Knocking from Inside, by Tiel Aisha Ansari

This week's portion: Tzav, "command"


A perpetual fire shall be kept burning on the altar, not to go out. --Lev. 6:6

First you dress in linen
then scoop out the ashes.
Stop and wash with water,
then you change your garments

and scoop out the ashes.
Lather, rinse, repeat;
then you change your garments.
No one said it was easy.

Lather, rinse, repeat;
out here in the wilderness
no one said it was easy
to keep the fire burning.

Out here in the wilderness
there's little wood to scavenge
to keep the fire burning
all night until morning.

There's little wood to scavenge
and you want perpetual motion
all night until morning—
that's the ritual of the offering.

You want perpetual motion
but fires don't burn forever
and the ritual of the offering
is this lesson from the waters.

Fires don't burn forever
(except for that holy pillar)
so take a lesson from the waters
and the reeds you sludged across.

Remember that holy pillar
like a beacon in the darkness
and the reeds you sludged across
each shaky step toward freedom.

Like a beacon in the darkness
God's instructions on this are clear:
each shaky step toward freedom
keeps the fire burning.

God's instructions on this are clear.
Stop and wash with water.
Keep the fire burning.
First you dress in linen.


This poem is a pantoum, one of my favorite verse forms. Because it makes use of repetition, it seemed like a good match for this piece of Vayikra (Leviticus); the same repetition that's a little frustrating in prose feels fruitful and intriguing in poetry.

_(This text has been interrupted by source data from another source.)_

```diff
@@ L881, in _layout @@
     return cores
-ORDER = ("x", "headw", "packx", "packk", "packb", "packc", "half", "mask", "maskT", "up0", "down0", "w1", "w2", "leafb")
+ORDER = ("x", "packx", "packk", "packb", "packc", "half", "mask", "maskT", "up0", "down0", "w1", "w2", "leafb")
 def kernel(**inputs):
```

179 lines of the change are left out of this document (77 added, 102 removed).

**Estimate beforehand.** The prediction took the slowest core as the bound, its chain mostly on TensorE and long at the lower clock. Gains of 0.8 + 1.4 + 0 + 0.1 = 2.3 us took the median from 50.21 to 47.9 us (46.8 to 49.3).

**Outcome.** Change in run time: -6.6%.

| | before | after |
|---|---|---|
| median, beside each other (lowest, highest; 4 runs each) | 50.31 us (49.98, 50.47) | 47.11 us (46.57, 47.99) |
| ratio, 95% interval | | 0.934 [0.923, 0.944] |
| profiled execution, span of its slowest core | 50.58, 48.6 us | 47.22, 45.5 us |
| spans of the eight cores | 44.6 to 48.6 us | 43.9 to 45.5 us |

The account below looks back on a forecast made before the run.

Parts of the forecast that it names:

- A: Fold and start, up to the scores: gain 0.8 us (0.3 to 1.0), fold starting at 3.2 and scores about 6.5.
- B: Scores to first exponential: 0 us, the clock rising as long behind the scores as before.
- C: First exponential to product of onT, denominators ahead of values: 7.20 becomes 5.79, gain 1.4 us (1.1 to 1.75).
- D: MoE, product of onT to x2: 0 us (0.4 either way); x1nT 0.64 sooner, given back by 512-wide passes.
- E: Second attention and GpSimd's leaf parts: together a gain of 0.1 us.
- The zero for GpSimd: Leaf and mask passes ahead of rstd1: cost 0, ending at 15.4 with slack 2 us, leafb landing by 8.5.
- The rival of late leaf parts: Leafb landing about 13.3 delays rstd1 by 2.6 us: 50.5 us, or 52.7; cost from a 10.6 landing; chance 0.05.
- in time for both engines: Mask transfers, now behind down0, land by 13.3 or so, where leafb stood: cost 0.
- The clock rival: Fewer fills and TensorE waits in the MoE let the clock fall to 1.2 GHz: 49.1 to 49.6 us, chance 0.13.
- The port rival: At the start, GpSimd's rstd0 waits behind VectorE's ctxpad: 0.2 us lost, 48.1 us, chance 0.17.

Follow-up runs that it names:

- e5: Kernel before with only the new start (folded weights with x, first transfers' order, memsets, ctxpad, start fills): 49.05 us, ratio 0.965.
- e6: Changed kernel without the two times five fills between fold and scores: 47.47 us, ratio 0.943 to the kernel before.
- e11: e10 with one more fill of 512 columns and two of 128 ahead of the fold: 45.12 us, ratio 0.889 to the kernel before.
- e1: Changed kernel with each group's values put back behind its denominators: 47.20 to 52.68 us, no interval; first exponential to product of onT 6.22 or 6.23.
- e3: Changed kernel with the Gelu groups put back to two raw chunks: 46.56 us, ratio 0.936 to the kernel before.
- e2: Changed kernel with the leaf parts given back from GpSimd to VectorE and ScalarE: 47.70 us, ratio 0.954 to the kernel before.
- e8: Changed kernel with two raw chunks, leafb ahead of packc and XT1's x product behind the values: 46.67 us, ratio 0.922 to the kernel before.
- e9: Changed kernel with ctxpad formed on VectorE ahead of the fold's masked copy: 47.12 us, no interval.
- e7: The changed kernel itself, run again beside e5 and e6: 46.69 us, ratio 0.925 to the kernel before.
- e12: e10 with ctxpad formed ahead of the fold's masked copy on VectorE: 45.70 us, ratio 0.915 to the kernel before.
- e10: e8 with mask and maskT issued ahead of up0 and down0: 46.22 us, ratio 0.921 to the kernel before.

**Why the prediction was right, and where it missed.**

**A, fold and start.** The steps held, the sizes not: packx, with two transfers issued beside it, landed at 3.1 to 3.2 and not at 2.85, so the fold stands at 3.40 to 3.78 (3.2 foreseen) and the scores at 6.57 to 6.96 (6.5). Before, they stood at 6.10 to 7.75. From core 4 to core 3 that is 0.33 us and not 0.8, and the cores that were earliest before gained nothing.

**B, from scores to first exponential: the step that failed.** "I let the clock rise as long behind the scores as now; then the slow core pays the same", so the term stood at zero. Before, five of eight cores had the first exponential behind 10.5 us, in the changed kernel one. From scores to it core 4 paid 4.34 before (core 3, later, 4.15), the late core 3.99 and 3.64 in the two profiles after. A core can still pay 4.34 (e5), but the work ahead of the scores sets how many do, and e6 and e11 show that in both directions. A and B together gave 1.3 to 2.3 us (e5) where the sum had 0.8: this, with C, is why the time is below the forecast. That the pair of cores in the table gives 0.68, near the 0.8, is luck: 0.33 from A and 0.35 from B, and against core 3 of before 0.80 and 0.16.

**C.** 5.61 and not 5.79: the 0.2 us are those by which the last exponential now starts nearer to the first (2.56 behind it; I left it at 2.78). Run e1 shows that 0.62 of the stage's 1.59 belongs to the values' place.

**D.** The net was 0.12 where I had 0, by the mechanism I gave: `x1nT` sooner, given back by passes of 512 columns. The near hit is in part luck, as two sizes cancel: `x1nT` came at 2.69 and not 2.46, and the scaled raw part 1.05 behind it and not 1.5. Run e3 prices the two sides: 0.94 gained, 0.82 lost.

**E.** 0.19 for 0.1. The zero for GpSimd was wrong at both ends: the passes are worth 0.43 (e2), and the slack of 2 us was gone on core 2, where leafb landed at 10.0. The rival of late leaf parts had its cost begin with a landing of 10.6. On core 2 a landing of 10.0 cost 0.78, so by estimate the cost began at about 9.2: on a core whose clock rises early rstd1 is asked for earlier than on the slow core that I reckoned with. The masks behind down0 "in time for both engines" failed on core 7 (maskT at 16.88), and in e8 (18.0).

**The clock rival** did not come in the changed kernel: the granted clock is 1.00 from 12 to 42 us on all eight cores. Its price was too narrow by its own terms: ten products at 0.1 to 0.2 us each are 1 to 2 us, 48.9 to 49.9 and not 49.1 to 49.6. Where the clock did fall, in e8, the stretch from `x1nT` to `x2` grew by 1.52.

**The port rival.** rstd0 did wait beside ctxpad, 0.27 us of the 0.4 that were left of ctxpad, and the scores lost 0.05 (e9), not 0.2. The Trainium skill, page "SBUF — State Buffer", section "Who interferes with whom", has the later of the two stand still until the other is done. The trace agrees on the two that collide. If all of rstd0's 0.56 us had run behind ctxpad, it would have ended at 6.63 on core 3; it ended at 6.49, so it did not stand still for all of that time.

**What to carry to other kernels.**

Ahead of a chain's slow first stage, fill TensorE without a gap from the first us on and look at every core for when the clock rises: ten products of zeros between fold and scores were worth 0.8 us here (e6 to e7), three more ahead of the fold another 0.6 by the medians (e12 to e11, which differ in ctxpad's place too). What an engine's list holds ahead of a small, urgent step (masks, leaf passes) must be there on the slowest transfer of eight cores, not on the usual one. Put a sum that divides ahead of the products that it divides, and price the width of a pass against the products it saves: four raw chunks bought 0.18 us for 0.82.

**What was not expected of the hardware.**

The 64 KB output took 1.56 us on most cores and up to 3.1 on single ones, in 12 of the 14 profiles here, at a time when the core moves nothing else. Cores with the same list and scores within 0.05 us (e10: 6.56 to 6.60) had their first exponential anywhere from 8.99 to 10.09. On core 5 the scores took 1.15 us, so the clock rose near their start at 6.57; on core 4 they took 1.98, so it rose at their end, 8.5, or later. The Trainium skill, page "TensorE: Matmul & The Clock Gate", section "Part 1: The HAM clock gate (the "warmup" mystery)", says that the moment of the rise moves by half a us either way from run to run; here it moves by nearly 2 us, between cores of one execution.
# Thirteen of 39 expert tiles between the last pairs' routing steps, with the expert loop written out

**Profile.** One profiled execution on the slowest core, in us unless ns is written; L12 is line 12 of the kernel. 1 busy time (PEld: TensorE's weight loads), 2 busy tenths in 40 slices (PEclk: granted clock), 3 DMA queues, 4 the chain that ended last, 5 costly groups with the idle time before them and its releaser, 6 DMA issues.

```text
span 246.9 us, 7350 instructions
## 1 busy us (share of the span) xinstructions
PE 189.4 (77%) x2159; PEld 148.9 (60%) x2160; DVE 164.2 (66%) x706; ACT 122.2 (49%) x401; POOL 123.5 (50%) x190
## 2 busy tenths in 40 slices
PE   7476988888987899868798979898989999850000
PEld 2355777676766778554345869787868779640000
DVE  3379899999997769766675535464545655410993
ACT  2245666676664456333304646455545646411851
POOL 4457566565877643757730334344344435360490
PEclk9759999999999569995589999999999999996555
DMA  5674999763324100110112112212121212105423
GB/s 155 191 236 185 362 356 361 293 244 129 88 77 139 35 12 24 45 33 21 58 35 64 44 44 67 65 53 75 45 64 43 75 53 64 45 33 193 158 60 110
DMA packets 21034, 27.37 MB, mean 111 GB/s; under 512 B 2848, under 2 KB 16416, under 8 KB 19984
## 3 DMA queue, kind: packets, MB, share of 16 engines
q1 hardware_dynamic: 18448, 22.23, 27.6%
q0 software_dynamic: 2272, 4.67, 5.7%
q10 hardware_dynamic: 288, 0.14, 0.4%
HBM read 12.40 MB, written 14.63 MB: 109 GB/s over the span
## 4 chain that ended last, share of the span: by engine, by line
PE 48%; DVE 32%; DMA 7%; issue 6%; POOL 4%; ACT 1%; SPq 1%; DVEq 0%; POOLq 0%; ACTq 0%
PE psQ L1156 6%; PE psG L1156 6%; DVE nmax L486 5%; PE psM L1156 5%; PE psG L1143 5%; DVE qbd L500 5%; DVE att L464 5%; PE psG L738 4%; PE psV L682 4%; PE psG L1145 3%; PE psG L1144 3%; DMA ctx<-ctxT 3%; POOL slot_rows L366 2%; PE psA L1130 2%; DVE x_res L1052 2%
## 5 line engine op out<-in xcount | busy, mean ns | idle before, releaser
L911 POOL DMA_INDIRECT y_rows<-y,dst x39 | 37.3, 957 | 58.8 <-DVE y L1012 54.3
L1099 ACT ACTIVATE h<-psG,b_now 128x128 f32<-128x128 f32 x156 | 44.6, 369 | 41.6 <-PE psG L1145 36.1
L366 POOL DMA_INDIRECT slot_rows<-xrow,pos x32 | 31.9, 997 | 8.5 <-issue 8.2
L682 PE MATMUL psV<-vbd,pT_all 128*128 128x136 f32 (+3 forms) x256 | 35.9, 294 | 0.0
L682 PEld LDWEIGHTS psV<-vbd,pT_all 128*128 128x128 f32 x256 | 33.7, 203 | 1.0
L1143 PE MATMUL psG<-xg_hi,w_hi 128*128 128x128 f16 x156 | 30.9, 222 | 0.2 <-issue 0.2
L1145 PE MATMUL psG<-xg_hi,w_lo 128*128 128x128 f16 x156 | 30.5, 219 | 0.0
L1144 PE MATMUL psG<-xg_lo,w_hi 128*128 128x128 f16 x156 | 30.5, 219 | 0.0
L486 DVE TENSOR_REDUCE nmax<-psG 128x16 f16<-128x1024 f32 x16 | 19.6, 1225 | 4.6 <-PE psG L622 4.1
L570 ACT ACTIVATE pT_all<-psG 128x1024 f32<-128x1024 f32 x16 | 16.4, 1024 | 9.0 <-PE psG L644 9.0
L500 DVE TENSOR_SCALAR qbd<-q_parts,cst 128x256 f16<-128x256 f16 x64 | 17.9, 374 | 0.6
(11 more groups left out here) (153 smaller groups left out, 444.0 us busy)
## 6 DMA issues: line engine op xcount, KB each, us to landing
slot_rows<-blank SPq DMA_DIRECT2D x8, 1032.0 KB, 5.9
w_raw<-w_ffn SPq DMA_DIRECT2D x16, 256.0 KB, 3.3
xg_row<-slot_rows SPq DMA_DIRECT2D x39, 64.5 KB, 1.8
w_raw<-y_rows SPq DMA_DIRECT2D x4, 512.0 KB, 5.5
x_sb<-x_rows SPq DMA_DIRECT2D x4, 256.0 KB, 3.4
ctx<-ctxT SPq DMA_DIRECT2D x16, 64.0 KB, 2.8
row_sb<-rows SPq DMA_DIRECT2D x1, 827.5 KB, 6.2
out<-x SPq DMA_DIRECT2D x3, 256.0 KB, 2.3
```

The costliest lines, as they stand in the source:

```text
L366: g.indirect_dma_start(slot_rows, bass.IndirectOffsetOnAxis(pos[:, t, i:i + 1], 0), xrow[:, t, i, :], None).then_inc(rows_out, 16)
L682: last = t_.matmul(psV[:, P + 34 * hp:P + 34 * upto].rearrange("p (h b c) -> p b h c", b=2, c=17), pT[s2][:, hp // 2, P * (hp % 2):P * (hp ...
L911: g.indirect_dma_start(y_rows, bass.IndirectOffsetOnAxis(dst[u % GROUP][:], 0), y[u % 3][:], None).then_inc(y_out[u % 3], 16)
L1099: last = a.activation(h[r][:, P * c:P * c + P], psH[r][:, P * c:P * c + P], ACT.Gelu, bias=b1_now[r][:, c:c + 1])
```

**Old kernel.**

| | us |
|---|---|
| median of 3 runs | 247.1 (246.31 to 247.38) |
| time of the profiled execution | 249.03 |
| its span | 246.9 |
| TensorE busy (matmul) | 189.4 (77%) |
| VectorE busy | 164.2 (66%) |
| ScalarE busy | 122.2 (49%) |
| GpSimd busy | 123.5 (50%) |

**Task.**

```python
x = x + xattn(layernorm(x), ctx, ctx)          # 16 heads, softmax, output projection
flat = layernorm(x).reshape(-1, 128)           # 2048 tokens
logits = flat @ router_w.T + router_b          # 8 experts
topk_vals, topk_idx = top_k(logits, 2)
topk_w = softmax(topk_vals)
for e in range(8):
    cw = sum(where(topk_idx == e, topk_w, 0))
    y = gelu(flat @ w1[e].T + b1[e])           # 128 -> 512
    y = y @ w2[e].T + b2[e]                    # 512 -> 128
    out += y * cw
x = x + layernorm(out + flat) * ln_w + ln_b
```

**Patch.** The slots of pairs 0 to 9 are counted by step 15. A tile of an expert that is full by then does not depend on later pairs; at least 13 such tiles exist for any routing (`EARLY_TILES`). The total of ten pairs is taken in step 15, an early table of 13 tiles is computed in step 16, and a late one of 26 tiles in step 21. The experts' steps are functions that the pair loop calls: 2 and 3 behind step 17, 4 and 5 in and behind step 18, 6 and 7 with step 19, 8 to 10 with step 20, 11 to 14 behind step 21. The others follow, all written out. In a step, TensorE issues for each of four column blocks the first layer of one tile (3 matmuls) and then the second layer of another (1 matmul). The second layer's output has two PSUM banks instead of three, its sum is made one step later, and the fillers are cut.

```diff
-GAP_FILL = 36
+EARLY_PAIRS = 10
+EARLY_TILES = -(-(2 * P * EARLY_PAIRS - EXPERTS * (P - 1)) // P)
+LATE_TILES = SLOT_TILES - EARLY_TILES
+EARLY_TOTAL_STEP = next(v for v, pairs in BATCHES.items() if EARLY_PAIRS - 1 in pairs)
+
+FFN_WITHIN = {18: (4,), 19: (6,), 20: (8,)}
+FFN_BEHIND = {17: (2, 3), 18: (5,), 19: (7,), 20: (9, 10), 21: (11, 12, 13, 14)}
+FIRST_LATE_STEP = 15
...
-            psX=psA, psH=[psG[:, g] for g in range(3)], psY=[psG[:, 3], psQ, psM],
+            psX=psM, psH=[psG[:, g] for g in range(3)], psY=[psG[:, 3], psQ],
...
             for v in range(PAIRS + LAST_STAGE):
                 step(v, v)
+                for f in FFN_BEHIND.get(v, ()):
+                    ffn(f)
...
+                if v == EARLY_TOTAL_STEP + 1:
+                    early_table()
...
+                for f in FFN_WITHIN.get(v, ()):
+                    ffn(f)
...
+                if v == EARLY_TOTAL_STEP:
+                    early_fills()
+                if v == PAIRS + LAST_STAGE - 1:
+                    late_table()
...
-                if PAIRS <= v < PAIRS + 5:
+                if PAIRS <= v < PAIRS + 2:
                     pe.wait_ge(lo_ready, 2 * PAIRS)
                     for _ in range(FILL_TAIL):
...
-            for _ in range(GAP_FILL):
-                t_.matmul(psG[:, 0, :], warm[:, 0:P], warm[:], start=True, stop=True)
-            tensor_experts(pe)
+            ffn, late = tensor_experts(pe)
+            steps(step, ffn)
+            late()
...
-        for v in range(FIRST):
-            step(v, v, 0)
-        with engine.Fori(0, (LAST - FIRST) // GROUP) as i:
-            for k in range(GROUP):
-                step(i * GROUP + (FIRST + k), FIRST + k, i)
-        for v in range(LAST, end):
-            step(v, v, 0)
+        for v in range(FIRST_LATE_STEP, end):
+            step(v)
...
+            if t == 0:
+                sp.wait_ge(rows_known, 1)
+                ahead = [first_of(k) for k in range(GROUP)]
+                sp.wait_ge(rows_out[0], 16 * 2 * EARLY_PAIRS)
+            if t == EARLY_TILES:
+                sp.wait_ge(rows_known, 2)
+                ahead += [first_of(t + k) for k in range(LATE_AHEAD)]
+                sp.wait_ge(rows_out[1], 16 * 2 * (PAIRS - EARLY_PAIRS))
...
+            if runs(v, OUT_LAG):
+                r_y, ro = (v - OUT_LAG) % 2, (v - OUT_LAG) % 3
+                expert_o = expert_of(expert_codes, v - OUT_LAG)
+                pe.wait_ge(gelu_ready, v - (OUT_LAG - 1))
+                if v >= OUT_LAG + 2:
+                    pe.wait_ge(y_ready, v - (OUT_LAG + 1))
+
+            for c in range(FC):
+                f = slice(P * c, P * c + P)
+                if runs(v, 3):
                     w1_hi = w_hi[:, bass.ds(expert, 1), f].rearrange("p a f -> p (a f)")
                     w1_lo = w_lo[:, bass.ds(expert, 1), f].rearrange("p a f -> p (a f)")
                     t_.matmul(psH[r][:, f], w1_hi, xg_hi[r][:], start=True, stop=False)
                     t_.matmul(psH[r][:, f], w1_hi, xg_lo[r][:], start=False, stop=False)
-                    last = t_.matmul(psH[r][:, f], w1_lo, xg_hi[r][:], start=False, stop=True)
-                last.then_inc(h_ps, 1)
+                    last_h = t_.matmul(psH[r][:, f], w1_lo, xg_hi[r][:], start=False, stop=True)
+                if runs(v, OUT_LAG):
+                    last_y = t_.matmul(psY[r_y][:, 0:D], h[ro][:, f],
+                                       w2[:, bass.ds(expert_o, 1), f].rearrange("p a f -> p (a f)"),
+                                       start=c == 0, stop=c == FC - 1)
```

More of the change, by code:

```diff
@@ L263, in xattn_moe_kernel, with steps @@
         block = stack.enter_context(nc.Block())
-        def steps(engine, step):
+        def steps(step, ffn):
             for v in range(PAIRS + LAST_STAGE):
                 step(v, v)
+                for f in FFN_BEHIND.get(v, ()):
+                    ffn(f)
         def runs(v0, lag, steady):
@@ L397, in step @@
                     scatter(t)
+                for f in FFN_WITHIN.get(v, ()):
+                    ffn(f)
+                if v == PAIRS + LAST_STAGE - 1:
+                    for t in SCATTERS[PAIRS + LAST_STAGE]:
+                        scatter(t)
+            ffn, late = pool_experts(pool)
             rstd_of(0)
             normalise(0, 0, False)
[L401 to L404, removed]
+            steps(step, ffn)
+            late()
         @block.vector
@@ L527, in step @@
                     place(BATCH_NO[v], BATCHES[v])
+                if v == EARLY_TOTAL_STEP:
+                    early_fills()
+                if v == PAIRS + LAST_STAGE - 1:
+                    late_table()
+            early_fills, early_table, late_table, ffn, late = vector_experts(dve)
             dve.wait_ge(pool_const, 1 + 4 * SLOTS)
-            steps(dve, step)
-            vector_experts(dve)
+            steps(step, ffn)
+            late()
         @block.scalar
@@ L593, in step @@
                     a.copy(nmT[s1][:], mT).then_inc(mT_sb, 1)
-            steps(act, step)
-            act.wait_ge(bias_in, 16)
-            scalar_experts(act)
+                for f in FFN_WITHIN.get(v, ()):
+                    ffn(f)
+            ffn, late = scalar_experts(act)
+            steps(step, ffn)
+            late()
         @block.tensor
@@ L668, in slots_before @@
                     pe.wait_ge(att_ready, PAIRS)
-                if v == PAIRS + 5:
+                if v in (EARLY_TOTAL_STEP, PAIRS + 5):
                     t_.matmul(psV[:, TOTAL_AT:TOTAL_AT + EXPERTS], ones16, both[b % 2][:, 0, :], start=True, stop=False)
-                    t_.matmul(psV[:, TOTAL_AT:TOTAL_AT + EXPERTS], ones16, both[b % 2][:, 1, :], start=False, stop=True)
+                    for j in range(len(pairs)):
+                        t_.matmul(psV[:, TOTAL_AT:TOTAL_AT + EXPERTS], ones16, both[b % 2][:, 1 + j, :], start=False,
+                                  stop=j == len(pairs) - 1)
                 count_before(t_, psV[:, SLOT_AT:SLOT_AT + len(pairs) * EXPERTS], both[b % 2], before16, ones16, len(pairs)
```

This week we're in parashat Tzav. When I reread the portion, 6:6 leapt out at me and became the epigram for the poem; the rest of the poem followed from there. Again, if you can see the embedded audio player at the top of the post you can listen to the poem; alternately you're welcome to download tzav.mp3.

I hope y'all are enjoying these Torah poems. They work for me on a different level than do prose divrei Torah; the process of writing them is showing me sides of these Torah portions I hadn't seen before.


Edited to add: this poem is now available in 70 faces, my collection of Torah poems, published by Phoenicia Publishing, 2011.